Search code examples
apache-sparkpipelineapache-spark-ml

Dealing with dynamic columns with VectorAssembler


Using sparks vector assembler the columns to be assembled need to be defined up front.

However, if using the vector-assembler in a pipeline where the previous steps will modify the columns of the data frame how can I specify the columns without hard coding all the value manually?

As df.columns will not contain the right values when the constructor is called of vector-assembler currently I do not see another way to handle that or to split the pipeline - which is bad as well because CrossValidator will no longer properly work.

val vectorAssembler = new VectorAssembler()
    .setInputCols(df.columns
      .filter(!_.contains("target"))
      .filter(!_.contains("idNumber")))
    .setOutputCol("features")

edit

initial df of

---+------+---+-
|foo|   id|baz|
+---+------+---+
|  0| 1    |  A|
|  1|2     |  A|
|  0| 3    |  null|
|  1| 4    |  C|
+---+------+---+

will be transformed as follows. You can see that nan values will be imputed for original columns with most frequent and some features derived e.g. as outlined here isA which is 1 if baz is A, 0 otherwise and if null originally N

+---+------+---+-------+
|foo|id    |baz| isA    |
+---+------+---+-------+
|  0| 1    |  A| 1      |
|  1|2     |  A|1       |
|  0| 3    |   A|    n  |
|  1| 4    |  C|    0   |
+---+------+---+-------+

Later on in the pipeline, a stringIndexer is used to make the data fit for ML / vectorAssembler.
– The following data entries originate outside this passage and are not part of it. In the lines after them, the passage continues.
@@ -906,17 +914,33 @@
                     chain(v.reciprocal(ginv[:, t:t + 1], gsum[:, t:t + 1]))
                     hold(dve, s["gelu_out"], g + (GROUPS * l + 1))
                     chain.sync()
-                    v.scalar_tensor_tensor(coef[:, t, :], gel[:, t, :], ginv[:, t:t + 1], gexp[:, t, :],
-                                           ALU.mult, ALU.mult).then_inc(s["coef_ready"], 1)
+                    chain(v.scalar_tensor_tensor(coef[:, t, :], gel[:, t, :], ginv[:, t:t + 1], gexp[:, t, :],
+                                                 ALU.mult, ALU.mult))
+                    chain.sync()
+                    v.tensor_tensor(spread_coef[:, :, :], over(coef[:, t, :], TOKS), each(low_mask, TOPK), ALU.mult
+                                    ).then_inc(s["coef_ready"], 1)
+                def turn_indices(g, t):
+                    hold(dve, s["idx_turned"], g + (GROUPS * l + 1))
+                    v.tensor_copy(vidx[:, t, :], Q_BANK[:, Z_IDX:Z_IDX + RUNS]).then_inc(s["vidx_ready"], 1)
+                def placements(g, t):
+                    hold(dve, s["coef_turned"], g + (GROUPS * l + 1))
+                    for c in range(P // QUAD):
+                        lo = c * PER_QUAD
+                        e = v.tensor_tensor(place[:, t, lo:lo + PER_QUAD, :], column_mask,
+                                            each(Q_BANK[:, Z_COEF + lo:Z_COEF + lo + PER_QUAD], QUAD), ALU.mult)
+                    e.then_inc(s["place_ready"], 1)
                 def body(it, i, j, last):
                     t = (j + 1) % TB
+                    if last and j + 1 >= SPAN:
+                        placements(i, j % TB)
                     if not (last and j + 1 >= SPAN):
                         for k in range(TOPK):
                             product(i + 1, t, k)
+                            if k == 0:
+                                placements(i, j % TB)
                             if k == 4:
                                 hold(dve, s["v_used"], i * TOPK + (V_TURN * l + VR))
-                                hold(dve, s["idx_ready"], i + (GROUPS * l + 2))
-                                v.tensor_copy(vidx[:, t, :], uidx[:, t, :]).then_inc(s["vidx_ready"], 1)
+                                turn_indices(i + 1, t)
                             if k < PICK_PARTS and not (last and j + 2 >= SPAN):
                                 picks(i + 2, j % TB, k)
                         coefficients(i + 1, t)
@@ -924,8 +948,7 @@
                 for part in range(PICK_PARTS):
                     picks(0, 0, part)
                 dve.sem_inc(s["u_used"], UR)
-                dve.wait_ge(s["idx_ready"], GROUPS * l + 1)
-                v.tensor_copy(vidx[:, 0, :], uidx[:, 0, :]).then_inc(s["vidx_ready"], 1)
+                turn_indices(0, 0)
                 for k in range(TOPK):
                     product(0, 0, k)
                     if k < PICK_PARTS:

isA is not present in the original df, but not the "only" output column all the columns in this frame except foo and an id column should be transformed by the vector assembler.

I hope it is clearer now.


Solution

  • I created a custom vector assembler (1:1 copy of original) and then changed it to include all columns except some which are passed to be excluded.

    edit

    To make it a bit clearer

    def setInputColsExcept(value: Array[String]): this.type = set(inputCols, value)
    

    specifies which columns should be excluded. And then

    val remainingColumns = dataset.columns.filter(!$(inputCols).contains(_))
    

    in the transform method is filtering for desired columns.